Metadata-Version: 2.1
Name: lincs
Version: 0.3.2
Summary: MCDA algorithms
Home-page: https://github.com/MICS-Lab/lincs
Author: Vincent Jacques
Author-email: vincent@vincent-jacques.net
License: LGPLv3
Classifier: Development Status :: 2 - Pre-Alpha
Classifier: Environment :: Console
Classifier: Intended Audience :: Developers
Classifier: Intended Audience :: Science/Research
Classifier: License :: OSI Approved :: GNU Lesser General Public License v3 (LGPLv3)
Classifier: Operating System :: POSIX :: Linux
Classifier: Programming Language :: C++
Classifier: Programming Language :: Python :: 3 :: Only
Classifier: Topic :: Scientific/Engineering :: Artificial Intelligence
Description-Content-Type: text/markdown
License-File: COPYING
License-File: COPYING.LESSER

<!-- Copyright 2023 Vincent Jacques -->

*lincs* is a collection of MCDA algorithms, usable as a C++ library, a Python package and a command-line utility.

*lincs* is licensed under the GNU Lesser General Public License v3.0 as indicated by the two files [COPYING](COPYING) and [COPYING.LESSER](COPYING.LESSER).

@todo (When we have a paper to actually cite) Add a note asking academics to kindly cite our work.

Questions? Remarks? Bugs? Want to contribute? Open [an issue](https://github.com/MICS-Lab/lincs/issues) or [a discussion](https://github.com/MICS-Lab/lincs/discussions)!

# Contributors and previous work

*lincs* is developed by the [MICS](https://mics.centralesupelec.fr/) research team at [CentraleSupélec](https://www.centralesupelec.fr/).
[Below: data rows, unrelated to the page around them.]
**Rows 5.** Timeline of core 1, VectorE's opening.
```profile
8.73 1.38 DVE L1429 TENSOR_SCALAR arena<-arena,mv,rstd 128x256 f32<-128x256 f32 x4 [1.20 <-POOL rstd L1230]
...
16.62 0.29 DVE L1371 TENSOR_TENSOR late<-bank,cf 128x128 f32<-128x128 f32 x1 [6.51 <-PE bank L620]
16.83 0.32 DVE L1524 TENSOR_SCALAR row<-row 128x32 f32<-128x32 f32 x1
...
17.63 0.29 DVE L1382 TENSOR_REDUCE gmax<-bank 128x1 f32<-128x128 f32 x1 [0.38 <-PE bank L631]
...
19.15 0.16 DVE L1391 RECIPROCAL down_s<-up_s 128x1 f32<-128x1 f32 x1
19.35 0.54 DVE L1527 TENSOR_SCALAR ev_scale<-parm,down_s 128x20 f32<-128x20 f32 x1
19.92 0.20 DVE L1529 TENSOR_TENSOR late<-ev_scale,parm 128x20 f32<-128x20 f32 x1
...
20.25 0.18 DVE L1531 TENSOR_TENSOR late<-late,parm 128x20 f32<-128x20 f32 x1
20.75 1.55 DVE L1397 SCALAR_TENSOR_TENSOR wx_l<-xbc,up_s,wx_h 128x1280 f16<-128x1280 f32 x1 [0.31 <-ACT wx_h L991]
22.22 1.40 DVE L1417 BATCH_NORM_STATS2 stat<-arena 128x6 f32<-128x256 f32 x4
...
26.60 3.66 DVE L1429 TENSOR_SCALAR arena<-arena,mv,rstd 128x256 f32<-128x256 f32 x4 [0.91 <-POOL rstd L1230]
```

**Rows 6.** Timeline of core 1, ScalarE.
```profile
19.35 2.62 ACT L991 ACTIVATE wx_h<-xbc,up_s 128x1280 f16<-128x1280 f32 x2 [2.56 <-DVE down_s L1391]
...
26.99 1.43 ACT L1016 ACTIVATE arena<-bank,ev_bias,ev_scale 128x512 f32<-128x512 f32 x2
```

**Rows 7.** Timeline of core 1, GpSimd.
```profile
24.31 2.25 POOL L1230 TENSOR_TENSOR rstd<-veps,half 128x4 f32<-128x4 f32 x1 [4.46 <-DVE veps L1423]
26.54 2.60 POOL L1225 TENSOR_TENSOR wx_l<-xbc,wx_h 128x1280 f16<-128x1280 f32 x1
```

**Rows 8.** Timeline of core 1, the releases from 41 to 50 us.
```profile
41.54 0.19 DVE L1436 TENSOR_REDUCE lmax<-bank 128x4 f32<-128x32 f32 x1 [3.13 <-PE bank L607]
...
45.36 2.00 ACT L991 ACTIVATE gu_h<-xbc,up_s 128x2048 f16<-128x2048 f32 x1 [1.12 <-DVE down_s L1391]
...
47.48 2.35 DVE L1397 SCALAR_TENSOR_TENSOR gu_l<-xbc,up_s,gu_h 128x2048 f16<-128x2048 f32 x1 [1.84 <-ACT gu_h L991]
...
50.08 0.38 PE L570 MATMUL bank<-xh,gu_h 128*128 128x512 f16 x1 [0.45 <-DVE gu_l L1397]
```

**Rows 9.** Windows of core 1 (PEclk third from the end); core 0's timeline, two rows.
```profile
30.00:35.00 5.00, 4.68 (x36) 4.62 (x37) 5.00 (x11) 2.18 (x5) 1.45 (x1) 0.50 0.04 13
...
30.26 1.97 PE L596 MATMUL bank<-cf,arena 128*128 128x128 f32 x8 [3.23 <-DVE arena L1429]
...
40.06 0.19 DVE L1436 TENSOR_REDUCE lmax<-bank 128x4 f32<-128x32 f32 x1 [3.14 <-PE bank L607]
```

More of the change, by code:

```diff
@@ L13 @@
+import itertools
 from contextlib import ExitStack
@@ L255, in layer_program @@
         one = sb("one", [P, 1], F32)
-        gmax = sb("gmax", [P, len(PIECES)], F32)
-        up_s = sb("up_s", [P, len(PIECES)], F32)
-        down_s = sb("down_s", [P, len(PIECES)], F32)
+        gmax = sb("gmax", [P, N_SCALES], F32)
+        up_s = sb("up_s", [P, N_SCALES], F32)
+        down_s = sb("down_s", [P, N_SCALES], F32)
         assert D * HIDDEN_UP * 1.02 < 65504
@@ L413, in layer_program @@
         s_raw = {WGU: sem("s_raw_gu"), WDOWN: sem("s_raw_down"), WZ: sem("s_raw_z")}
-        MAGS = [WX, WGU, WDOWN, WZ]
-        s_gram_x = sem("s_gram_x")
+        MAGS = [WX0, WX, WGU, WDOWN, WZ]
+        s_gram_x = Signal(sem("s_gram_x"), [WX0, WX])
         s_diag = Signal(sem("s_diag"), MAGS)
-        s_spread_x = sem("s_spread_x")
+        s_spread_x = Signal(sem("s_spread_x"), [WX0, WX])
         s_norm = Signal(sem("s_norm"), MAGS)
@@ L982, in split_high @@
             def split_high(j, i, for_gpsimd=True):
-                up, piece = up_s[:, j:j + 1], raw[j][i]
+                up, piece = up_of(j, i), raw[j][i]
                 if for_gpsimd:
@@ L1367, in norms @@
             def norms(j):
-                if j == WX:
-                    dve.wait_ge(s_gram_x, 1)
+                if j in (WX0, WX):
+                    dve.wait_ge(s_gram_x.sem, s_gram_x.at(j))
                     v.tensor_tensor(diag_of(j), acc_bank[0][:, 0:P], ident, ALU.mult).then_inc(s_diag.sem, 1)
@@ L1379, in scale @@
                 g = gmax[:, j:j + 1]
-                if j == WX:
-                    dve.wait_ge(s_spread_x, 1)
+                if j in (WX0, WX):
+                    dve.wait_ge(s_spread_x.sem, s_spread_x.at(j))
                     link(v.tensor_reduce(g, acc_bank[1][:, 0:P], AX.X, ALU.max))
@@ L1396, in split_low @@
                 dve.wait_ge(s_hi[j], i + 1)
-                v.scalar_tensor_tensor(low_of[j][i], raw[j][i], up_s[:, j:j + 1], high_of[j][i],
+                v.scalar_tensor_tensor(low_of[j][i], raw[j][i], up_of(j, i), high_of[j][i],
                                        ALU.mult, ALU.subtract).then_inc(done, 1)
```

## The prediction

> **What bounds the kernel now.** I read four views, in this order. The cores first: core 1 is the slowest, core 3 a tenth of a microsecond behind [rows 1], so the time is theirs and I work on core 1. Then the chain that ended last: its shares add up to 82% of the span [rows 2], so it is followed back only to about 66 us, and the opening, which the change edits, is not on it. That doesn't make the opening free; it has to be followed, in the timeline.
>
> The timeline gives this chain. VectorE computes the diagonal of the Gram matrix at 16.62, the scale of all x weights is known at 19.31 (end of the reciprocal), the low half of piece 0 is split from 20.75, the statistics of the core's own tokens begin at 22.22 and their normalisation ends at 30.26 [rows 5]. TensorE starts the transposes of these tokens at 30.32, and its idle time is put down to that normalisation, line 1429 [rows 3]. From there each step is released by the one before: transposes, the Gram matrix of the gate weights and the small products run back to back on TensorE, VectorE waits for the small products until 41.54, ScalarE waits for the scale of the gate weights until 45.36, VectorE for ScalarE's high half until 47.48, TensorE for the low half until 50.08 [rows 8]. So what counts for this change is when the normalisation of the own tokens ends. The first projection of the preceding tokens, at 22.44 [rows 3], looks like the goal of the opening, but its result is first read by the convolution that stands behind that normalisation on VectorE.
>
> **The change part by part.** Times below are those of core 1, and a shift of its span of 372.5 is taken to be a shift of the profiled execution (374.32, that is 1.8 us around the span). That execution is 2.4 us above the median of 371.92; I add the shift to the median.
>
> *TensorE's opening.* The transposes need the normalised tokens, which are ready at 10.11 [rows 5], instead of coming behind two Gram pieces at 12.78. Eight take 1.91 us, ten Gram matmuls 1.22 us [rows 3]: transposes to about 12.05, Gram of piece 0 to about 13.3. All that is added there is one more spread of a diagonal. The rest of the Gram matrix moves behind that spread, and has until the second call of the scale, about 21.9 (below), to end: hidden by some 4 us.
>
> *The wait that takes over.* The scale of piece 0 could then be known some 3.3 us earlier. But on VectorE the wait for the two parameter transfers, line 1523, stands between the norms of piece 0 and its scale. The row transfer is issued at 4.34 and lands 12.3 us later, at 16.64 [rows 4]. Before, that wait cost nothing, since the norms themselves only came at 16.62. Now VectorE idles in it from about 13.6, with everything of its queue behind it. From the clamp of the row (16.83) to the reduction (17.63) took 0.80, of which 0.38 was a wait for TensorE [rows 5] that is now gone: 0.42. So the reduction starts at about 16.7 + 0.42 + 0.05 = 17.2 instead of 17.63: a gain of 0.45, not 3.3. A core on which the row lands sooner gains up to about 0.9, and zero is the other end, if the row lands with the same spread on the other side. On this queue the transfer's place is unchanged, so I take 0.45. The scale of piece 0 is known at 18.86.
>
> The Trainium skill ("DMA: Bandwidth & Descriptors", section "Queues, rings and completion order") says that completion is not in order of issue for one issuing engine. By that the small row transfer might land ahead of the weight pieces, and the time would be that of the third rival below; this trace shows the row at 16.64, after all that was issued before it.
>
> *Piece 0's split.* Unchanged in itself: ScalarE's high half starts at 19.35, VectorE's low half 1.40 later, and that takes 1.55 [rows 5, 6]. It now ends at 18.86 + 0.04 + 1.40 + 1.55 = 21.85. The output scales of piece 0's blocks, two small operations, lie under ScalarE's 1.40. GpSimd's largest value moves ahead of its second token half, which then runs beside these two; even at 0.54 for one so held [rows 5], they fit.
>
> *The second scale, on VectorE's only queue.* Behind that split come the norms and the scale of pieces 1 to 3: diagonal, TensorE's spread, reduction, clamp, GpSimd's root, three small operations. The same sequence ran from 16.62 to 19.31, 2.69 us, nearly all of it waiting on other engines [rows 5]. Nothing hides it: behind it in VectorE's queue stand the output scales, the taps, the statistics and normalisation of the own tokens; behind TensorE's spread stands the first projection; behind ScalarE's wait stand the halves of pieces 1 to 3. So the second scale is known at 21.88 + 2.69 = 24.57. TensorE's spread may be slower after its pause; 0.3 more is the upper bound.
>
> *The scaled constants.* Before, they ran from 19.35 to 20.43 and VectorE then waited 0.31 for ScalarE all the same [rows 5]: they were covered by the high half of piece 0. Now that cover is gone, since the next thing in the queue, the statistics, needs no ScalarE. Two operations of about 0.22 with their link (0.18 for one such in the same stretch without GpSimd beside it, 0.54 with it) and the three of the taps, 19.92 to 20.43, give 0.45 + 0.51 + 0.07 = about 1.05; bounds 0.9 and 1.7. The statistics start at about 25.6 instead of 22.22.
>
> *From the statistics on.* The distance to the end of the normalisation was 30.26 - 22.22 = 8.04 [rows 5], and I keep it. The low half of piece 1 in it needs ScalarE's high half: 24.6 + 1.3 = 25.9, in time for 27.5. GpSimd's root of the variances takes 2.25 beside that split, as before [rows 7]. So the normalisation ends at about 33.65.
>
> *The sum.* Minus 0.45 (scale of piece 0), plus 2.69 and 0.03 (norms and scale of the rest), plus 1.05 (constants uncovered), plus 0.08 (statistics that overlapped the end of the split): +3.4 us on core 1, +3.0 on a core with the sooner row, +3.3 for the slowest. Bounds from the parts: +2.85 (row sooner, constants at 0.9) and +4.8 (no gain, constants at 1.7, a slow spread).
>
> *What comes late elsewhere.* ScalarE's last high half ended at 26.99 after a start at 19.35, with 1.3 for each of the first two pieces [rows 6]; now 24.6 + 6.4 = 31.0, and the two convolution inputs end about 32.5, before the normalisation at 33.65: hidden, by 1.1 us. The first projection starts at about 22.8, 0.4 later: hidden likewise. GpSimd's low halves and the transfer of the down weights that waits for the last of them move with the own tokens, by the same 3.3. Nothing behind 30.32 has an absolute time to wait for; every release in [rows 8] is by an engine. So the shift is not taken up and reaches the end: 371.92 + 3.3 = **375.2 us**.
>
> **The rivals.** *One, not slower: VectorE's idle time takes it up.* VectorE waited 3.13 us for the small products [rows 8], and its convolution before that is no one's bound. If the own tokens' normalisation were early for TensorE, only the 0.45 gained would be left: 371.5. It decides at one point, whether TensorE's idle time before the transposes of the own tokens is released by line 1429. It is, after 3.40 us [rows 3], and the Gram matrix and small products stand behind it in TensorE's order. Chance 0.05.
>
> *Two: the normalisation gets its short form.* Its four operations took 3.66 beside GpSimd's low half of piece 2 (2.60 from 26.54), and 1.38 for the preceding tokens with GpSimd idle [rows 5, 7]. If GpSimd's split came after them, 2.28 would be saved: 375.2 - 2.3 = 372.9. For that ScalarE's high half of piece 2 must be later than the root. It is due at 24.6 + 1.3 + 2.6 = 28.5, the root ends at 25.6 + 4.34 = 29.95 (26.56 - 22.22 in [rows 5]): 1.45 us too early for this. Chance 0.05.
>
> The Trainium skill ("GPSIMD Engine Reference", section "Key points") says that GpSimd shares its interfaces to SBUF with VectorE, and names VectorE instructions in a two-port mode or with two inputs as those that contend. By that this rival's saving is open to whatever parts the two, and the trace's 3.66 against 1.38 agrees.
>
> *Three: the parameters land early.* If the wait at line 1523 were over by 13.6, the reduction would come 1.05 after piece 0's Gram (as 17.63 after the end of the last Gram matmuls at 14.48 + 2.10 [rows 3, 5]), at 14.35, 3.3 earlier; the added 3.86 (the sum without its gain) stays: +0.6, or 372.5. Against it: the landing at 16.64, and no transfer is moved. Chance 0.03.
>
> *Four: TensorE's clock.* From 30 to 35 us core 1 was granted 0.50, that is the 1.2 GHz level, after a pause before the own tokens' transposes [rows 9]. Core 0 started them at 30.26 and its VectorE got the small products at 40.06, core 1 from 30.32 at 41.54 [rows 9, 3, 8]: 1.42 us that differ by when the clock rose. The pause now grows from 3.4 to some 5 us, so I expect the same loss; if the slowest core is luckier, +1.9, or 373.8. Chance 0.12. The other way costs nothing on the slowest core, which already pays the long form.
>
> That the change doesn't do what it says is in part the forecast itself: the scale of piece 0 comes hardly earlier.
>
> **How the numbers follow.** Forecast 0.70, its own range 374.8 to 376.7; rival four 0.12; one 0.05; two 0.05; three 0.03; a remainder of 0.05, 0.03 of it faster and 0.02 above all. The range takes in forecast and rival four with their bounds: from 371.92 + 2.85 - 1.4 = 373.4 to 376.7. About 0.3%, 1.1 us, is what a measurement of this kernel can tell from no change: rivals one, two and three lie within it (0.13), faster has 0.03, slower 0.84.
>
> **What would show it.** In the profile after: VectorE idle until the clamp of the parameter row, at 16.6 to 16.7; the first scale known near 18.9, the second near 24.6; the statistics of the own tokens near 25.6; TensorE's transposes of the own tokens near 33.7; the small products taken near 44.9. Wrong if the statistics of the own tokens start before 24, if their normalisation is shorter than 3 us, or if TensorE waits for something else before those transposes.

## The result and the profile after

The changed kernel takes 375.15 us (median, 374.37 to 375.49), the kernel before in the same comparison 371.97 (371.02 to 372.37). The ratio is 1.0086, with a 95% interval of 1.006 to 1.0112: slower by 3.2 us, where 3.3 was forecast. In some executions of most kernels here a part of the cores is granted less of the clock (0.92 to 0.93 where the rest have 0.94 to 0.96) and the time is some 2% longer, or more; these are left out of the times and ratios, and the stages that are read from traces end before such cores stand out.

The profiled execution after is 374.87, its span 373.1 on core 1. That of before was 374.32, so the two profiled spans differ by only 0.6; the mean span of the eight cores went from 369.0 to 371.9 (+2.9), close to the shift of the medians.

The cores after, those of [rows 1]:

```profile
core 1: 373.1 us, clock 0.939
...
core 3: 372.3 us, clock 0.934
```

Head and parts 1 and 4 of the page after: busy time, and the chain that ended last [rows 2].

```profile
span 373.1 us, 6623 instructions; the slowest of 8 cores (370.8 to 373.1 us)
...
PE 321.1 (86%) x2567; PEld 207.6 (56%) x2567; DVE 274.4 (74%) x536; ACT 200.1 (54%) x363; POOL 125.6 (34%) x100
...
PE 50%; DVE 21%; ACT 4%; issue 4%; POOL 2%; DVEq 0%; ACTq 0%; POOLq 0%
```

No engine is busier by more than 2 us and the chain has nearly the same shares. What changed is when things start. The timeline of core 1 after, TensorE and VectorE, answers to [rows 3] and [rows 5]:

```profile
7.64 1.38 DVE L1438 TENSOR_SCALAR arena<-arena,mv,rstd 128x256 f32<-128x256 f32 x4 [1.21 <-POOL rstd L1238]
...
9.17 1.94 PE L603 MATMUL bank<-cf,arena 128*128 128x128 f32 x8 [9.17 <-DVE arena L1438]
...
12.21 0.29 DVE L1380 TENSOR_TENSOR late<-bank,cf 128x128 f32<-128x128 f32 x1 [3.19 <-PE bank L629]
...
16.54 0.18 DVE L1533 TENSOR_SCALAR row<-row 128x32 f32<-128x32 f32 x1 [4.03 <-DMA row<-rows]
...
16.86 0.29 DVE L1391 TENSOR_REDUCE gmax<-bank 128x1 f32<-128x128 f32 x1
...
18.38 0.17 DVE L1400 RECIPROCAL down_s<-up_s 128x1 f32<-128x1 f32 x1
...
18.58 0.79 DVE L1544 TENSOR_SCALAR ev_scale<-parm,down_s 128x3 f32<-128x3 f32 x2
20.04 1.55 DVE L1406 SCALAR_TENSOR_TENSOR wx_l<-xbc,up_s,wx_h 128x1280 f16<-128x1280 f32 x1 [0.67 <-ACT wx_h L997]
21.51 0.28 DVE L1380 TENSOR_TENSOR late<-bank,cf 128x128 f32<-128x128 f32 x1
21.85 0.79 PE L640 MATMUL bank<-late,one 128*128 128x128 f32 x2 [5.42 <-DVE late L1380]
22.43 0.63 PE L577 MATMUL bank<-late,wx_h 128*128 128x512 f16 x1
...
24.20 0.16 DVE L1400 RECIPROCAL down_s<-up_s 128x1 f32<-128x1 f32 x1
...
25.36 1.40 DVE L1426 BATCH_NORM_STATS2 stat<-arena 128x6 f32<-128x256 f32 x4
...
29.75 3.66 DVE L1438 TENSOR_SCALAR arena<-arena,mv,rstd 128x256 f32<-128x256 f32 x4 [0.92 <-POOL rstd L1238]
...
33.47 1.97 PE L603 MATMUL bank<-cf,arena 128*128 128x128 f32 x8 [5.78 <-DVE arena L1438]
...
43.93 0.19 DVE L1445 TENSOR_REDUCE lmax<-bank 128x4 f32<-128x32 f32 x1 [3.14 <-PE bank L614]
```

Its main authors are (alphabetical order):
- [Laurent Cabaret](http://perso.ecp.fr/~cabaretl/) (performance optimization)
- [Vincent Jacques](https://vincent-jacques.net) (engineering)
- [Vincent Mousseau](https://www.centralesupelec.fr/fr/2EBDCB86-64A4-4747-96E8-C3066CB61F3D) (domain expertise and project leadership)

It's based on work by:
- [Olivier Sobrie](http://olivier.sobrie.be/) (The "weights, profiles, breed" learning strategy for MR-Sort models, and the profiles improvement heuristic, developed in his [Ph.D thesis](http://olivier.sobrie.be/papers/phd_2016_sobrie.pdf), and [implemented in Python](https://github.com/oso/pymcda))
- Emma Dixneuf, Thibault Monsel and Thomas Vindard ([C++ implementation of Sobrie's heuristic](https://github.com/Mostah/fastPL/))

# Project goals

## Provide MCDA tools usable out of the box

You should be able to use *lincs* without being a specialist of MCDA and/or NCS models.
Just follow the [Get started](#get-started) section below.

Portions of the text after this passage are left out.